El hombre bebió otro trago, colocó el vaso sobre un librero y buscó un cigarro. Lo encendió y expulsó el humo por la nariz, mientras tosía. Por efecto de la tos, los ojos del policía se humedecieron y parecía lloroso cuando volvió a hablar.

—Me va a complicar la vida, Hemingway. En diciembre me jubilo con treinta años de servicio y un plus por limitación física: un hijo de puta me hizo mierda una rodilla y mire para lo que he quedado… Y no puedo decir que perdí mi placa y mucho menos la pistola mientras entraba en su propiedad. ¿Entiende?

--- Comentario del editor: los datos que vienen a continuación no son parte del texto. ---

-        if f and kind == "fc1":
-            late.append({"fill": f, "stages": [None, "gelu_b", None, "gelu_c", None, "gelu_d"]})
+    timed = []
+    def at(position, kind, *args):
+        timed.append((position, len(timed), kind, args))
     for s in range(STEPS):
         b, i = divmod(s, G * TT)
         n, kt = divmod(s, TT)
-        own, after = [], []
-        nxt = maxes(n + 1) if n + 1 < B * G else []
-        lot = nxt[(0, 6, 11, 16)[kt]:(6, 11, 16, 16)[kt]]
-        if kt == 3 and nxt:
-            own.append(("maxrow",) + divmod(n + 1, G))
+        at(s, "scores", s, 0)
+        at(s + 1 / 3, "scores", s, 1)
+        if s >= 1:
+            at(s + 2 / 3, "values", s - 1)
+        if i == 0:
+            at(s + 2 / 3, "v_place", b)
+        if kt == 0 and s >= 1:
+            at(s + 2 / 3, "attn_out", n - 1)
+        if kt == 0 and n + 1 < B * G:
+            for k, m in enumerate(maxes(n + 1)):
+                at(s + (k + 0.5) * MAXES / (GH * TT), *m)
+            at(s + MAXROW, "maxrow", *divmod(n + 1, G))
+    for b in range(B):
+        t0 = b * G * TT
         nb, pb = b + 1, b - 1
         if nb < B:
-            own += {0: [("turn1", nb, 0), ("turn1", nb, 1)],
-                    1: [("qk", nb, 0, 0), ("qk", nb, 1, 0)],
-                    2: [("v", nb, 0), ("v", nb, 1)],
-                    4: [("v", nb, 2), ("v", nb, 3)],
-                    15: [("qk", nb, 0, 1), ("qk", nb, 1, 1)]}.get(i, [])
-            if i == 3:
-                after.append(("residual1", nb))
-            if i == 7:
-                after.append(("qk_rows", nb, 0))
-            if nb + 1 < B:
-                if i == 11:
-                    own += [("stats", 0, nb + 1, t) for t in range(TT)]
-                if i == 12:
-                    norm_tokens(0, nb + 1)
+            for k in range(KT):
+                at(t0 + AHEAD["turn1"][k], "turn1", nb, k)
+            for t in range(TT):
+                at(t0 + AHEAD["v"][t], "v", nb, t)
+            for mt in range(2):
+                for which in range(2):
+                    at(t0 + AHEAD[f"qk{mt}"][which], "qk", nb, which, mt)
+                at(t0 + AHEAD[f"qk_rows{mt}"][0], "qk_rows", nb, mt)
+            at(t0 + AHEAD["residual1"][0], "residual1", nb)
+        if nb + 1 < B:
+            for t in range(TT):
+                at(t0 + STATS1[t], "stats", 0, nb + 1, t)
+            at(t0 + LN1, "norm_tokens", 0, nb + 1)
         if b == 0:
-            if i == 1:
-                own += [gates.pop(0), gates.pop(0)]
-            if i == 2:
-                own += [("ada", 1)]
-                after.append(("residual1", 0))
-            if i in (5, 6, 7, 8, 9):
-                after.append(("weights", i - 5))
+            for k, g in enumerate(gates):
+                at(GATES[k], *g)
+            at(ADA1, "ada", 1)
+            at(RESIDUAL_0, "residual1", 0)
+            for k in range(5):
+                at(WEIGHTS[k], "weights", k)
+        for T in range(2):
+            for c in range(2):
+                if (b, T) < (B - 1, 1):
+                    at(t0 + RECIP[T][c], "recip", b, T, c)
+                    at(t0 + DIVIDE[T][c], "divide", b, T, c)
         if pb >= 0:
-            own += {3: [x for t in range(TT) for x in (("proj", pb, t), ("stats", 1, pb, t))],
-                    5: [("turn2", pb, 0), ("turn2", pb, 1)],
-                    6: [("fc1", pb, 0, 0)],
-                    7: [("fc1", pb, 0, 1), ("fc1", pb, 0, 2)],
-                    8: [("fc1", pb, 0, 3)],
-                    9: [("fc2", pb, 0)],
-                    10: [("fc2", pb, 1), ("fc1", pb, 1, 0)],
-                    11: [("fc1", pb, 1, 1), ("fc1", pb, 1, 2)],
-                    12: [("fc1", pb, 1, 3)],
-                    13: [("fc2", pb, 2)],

—De todas maneras se van a enterar. Cuando yo se lo diga a los periodistas…

—Oiga, no me rompa los cojones.

—Y usted sí me los puede romper y hasta patear, ¿verdad?

El hombre movió la cabeza, negando. Hablaba y fumaba sin quitarse el cigarro de los labios.

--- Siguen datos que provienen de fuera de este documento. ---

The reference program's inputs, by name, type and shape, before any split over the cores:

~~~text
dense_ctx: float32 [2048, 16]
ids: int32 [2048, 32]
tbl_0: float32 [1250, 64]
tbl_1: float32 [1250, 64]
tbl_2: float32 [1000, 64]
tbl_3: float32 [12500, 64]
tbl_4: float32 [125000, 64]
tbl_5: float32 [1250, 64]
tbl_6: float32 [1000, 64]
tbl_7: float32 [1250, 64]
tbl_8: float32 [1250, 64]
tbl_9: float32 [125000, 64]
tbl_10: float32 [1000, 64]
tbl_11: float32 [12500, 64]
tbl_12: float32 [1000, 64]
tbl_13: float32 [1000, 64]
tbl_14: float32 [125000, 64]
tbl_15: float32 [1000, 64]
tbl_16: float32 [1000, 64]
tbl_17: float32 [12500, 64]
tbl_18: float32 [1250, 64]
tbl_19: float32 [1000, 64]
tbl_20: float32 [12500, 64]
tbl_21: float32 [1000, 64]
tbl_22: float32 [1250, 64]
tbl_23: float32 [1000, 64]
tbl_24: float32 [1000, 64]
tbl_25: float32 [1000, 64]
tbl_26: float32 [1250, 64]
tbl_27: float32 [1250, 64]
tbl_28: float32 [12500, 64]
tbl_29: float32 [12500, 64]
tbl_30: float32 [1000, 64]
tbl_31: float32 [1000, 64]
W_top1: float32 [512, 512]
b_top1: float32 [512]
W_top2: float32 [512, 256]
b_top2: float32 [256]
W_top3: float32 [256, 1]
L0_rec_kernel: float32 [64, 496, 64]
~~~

—Mire, Hemingway: yo soy nada, yo no existo, yo soy un número en una plantilla enorme. No me complique, por favor. Los informes sobre usted que están en los archivos no es por mi culpa. Mi trabajo es vigilarlo y punto. A usted y a otros quince americanos locos como usted que andan por esta ciudad y a los que les gustan los comunistas.

—Eso es un atropello…

—Está bien. Es un atropello. Vaya a Washington y dígaselo al jefazo, o al mismo presidente. Ellos fueron los que dieron la orden. Y no a mí, por supuesto. Entre ellos y yo hay mil jefes…

—¿Y desde cuándo me vigilan?

—Qué sé yo…, desde el treinta y pico, creo. Yo empecé hace dos años, cuando me mandaron para la embajada de La Habana. Y me cago en la puta hora en que acepté meterme en este país de mierda, mire cómo sudo, y la humedad me acaba con la rodilla, y el ron se me va a la cabeza… ¿Con todo el dinero que usted tiene cómo coño se le ocurrió meterse aquí?

—¿Qué ha dicho usted de mí?

—Nada que no se supiera —al fin se quitó el cigarro de los labios y bebió otro trago para terminar el vaso—. ¿Dónde puedo echar la ceniza?

Él se movió hasta el librero, bajo la ventana, y le pareció absurdo que el hombre ensuciara con sus cigarros el hermoso cristal veneciano de aquel cenicero, obsequio de su vieja amiga Marlene Díetrich. Entonces se lo lanzó al policía, pero el hombre, a pesar de su edad y su gordura, se movió con rapidez y lo atrapó en el aire.